Consider the listing below. Extract exactly the lines from the line containing "The 142 GB/s" to the line containing "The term against", both included.

********************

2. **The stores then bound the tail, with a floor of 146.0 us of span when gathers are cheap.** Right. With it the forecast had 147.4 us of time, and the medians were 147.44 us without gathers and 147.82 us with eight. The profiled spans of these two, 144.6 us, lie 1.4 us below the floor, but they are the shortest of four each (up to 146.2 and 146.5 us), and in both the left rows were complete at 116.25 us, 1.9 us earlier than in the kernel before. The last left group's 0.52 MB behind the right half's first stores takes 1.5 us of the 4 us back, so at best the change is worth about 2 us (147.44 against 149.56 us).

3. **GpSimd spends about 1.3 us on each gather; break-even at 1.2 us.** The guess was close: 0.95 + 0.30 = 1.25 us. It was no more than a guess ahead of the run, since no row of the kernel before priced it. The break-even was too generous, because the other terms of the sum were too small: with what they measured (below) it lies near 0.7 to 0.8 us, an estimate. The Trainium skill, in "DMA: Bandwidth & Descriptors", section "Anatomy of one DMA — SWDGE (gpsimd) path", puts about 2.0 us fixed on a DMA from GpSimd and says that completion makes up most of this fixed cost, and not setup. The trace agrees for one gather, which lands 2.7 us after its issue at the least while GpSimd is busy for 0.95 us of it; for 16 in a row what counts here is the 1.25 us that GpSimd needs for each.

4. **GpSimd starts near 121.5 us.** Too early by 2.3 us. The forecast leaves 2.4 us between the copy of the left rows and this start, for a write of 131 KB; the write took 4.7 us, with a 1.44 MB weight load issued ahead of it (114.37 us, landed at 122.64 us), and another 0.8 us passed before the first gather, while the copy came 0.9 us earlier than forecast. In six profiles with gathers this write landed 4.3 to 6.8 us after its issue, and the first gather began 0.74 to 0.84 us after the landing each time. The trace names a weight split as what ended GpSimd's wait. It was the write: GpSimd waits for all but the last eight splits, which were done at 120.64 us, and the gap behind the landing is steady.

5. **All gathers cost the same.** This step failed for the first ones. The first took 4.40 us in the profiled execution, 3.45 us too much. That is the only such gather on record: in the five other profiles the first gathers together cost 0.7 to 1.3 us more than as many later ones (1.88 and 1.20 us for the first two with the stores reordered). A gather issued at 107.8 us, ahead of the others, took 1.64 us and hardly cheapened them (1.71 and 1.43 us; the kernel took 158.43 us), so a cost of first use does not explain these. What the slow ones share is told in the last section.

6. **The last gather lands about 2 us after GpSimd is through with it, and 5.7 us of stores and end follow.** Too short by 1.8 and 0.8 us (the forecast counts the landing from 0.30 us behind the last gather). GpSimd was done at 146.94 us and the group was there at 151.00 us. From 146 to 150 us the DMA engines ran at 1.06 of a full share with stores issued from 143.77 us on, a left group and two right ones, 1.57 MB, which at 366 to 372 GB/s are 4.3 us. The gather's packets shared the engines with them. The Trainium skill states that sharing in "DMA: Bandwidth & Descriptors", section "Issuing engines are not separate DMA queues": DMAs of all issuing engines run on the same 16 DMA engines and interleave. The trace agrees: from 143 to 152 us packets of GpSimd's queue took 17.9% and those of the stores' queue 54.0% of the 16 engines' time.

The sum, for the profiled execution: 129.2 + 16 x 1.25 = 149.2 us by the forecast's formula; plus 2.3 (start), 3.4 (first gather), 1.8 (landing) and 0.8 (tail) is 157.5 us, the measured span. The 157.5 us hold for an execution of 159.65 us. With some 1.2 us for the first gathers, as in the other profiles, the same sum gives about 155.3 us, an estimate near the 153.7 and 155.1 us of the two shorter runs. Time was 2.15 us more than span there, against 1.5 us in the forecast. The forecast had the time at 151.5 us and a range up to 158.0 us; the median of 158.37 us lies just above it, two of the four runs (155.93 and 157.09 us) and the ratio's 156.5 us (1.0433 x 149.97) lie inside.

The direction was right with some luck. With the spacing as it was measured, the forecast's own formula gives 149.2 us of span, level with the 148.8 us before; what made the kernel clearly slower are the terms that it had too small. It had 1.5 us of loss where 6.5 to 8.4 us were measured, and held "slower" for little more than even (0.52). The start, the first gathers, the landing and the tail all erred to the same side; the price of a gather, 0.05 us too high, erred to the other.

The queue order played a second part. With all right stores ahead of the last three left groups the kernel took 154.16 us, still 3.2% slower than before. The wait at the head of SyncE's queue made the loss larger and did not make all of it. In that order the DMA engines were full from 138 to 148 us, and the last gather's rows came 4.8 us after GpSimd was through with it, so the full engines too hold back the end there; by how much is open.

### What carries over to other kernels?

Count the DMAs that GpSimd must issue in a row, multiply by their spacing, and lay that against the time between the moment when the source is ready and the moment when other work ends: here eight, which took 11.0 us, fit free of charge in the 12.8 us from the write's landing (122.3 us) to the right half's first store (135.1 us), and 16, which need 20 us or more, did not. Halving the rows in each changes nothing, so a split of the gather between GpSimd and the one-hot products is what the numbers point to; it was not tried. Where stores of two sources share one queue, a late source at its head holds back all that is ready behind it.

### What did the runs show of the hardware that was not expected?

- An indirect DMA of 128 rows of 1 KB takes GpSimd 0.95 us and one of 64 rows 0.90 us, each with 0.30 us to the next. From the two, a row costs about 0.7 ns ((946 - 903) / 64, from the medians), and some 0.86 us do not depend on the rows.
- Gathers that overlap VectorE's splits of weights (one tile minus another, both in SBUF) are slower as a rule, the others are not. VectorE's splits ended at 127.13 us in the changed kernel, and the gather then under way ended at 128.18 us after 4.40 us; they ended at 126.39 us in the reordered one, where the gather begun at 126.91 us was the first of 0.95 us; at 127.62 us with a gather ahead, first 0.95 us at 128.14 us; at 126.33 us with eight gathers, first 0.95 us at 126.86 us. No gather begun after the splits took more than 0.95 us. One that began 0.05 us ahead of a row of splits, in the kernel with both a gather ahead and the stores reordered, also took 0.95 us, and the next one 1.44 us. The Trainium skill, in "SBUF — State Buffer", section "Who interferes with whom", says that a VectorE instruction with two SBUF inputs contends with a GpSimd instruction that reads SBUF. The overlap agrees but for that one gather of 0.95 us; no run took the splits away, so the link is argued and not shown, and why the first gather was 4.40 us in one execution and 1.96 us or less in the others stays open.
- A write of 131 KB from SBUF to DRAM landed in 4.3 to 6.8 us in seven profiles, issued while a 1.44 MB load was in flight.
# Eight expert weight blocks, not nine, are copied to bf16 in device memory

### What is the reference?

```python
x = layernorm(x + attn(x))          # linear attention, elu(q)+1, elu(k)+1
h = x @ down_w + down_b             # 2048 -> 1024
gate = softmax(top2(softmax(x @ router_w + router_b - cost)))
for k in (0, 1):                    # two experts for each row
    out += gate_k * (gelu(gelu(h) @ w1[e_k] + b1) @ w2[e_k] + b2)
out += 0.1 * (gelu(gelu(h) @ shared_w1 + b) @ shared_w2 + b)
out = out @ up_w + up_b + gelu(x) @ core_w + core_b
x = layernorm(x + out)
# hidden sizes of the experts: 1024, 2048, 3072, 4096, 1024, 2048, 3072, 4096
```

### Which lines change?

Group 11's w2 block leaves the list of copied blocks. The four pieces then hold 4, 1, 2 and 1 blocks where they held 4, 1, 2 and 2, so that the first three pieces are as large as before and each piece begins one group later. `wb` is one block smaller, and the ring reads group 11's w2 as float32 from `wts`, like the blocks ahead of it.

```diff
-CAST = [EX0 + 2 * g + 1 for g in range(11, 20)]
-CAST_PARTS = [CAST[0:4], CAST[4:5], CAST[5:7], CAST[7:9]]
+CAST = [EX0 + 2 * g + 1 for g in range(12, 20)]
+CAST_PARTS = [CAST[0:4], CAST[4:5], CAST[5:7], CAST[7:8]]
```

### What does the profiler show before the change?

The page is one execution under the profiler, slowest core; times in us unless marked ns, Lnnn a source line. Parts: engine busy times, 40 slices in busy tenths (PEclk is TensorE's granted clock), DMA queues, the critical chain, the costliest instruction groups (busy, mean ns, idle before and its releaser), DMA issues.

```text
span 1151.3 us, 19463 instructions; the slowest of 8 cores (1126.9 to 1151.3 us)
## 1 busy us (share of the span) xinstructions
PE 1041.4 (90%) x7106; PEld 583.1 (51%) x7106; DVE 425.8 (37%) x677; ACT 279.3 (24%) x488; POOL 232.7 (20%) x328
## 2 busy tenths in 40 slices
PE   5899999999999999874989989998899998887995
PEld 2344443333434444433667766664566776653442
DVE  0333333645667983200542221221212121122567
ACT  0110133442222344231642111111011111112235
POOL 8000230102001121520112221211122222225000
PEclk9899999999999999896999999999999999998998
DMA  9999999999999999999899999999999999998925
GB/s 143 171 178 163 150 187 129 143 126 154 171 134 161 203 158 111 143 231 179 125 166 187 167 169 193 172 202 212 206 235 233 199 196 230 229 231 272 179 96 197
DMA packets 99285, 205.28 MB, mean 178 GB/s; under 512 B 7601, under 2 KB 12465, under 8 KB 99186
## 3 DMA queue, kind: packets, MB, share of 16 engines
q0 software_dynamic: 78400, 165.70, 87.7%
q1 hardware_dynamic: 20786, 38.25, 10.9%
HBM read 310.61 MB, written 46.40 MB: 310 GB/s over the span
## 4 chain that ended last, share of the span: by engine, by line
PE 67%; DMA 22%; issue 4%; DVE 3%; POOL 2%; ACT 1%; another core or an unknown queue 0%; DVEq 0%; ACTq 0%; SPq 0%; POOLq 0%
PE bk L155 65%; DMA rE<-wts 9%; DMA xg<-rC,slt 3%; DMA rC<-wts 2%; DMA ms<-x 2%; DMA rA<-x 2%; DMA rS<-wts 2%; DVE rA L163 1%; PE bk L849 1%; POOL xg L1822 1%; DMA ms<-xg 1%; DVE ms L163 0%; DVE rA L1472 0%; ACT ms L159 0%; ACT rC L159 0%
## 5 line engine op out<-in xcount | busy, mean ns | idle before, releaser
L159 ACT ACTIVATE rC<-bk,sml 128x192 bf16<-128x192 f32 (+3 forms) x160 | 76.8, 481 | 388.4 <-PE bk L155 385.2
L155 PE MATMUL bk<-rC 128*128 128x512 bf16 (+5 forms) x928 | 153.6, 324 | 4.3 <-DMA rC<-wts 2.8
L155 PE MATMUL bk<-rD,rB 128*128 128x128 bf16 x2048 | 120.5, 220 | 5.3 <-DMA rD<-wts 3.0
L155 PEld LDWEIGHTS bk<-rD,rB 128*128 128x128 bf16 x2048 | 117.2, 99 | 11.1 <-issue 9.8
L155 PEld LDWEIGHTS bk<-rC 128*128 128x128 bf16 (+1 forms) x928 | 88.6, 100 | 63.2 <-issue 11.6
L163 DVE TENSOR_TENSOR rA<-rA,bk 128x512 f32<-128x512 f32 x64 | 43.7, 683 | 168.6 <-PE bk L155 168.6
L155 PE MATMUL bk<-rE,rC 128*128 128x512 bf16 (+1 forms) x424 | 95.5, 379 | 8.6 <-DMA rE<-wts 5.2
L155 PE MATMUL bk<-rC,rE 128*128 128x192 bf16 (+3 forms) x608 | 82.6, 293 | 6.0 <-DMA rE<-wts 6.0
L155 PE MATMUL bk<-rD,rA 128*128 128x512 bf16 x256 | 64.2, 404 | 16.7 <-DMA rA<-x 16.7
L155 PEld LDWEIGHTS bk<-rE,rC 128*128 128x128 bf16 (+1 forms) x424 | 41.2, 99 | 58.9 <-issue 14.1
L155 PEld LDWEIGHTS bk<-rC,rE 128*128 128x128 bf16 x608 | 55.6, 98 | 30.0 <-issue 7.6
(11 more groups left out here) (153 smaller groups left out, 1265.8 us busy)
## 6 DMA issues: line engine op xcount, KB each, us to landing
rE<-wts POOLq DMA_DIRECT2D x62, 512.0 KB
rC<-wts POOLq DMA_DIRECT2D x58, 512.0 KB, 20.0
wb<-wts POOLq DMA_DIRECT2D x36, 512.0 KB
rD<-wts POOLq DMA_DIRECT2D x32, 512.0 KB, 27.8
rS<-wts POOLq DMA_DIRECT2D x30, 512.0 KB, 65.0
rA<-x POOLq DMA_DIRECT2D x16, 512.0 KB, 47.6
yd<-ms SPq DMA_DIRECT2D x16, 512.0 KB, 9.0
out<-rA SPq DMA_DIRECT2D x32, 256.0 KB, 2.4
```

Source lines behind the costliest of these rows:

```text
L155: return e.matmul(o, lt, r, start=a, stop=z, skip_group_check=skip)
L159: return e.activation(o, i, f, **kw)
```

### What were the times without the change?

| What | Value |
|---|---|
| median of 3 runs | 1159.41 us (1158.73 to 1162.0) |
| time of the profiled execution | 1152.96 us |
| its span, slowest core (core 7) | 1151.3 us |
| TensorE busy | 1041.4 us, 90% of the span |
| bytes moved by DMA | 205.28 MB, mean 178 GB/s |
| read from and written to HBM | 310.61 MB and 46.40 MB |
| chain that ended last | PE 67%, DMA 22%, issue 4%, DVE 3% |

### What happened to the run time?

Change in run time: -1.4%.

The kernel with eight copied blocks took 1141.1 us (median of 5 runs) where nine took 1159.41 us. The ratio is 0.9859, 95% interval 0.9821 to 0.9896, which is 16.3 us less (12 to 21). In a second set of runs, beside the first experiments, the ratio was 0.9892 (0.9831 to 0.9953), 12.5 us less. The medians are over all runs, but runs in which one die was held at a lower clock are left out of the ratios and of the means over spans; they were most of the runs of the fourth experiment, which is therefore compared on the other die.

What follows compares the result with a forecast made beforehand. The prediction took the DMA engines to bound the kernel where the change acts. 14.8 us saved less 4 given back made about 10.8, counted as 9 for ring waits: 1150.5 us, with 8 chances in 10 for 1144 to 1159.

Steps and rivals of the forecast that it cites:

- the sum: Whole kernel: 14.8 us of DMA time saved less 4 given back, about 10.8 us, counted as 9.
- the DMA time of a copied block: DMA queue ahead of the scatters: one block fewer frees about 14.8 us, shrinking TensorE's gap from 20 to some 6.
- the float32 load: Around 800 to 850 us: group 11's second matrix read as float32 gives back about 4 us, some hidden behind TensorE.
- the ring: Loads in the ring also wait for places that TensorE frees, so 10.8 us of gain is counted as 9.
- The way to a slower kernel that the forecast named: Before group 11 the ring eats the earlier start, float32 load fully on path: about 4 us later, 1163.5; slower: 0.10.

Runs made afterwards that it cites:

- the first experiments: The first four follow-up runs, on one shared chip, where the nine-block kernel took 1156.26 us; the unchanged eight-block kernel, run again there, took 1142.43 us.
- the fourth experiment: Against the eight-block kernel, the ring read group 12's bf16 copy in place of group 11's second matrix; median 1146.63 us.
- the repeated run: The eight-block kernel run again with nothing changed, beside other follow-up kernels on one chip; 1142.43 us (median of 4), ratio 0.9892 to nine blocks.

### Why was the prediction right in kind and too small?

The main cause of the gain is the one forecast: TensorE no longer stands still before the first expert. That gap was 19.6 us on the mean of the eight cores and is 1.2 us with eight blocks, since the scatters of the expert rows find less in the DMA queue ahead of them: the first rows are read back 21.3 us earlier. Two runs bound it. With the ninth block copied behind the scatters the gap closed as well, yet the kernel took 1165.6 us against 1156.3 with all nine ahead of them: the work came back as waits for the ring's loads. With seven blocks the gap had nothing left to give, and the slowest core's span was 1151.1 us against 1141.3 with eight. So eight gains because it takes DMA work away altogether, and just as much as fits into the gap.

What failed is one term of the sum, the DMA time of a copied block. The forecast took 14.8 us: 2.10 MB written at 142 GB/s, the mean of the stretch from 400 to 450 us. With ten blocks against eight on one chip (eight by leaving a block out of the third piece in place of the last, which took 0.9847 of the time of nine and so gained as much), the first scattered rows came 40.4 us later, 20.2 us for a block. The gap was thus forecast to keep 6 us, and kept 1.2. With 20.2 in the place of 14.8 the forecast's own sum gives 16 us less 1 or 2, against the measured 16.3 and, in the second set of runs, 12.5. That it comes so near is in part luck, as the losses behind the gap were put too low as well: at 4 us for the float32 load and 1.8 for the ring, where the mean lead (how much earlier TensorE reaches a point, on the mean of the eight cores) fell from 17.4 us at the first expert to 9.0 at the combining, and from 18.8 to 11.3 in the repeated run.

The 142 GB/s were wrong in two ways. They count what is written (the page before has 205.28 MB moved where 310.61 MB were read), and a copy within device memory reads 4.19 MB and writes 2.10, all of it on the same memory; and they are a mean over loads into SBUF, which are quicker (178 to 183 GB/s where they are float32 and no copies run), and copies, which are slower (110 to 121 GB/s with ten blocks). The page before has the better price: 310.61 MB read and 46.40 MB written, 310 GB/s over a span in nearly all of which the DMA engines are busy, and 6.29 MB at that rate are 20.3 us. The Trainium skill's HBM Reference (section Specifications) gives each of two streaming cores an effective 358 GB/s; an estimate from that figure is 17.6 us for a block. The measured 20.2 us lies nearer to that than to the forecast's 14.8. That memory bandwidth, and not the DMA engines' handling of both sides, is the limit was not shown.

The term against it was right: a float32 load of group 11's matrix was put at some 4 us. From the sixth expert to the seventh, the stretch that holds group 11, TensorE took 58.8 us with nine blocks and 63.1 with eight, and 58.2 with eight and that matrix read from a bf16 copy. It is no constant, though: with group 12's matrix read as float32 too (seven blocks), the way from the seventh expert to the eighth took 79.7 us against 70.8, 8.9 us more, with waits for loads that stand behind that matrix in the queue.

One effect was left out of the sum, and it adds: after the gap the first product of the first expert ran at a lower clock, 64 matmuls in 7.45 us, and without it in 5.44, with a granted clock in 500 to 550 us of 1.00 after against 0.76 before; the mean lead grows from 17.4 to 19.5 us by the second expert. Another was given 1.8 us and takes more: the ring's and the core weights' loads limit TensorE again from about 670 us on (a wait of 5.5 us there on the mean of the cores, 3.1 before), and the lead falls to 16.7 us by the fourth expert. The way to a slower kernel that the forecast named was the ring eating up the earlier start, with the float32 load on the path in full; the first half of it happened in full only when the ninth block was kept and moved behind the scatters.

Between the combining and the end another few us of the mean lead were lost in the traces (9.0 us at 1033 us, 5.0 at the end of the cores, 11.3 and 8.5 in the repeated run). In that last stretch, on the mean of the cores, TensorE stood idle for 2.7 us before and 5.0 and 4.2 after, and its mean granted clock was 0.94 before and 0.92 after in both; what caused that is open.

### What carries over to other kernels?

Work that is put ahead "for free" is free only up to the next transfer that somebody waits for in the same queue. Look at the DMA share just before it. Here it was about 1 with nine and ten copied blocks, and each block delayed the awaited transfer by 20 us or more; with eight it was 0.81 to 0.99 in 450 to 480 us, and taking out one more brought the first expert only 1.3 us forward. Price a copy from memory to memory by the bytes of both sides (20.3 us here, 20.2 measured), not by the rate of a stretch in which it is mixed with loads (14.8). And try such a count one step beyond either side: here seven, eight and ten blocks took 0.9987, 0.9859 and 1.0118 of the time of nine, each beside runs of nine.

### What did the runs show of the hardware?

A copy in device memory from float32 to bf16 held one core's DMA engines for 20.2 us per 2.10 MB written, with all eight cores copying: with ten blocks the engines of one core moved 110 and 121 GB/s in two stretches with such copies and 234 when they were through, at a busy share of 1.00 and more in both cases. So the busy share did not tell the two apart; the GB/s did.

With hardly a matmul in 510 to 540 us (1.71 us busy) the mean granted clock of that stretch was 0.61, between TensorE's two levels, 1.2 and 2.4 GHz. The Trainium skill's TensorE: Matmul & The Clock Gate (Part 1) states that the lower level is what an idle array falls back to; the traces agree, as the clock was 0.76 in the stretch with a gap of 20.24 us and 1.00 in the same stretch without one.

********************

#### [Response below]
The 142 GB/s were wrong in two ways. They count what is written (the page before has 205.28 MB moved where 310.61 MB were read), and a copy within device memory reads 4.19 MB and writes 2.10, all of it on the same memory; and they are a mean over loads into SBUF, which are quicker (178 to 183 GB/s where they are float32 and no copies run), and copies, which are slower (110 to 121 GB/s with ten blocks). The page before has the better price: 310.61 MB read and 46.40 MB written, 310 GB/s over a span in nearly all of which the DMA engines are busy, and 6.29 MB at that rate are 20.3 us. The Trainium skill's HBM Reference (section Specifications) gives each of two streaming cores an effective 358 GB/s; an estimate from that figure is 17.6 us for a block. The measured 20.2 us lies nearer to that than to the forecast's 14.8. That memory bandwidth, and not the DMA engines' handling of both sides, is the limit was not shown.

The term against it was right: a float32 load of group 11's matrix was put at some 4 us. From the sixth expert to the seventh, the stretch that holds group 11, TensorE took 58.8 us with nine blocks and 63.1 with eight, and 58.2 with eight and that matrix read from a bf16 copy. It is no constant, though: with group 12's matrix read as float32 too (seven blocks), the way from the seventh expert to the eighth took 79.7 us against 70.8, 8.9 us more, with waits for loads that stand behind that matrix in the queue.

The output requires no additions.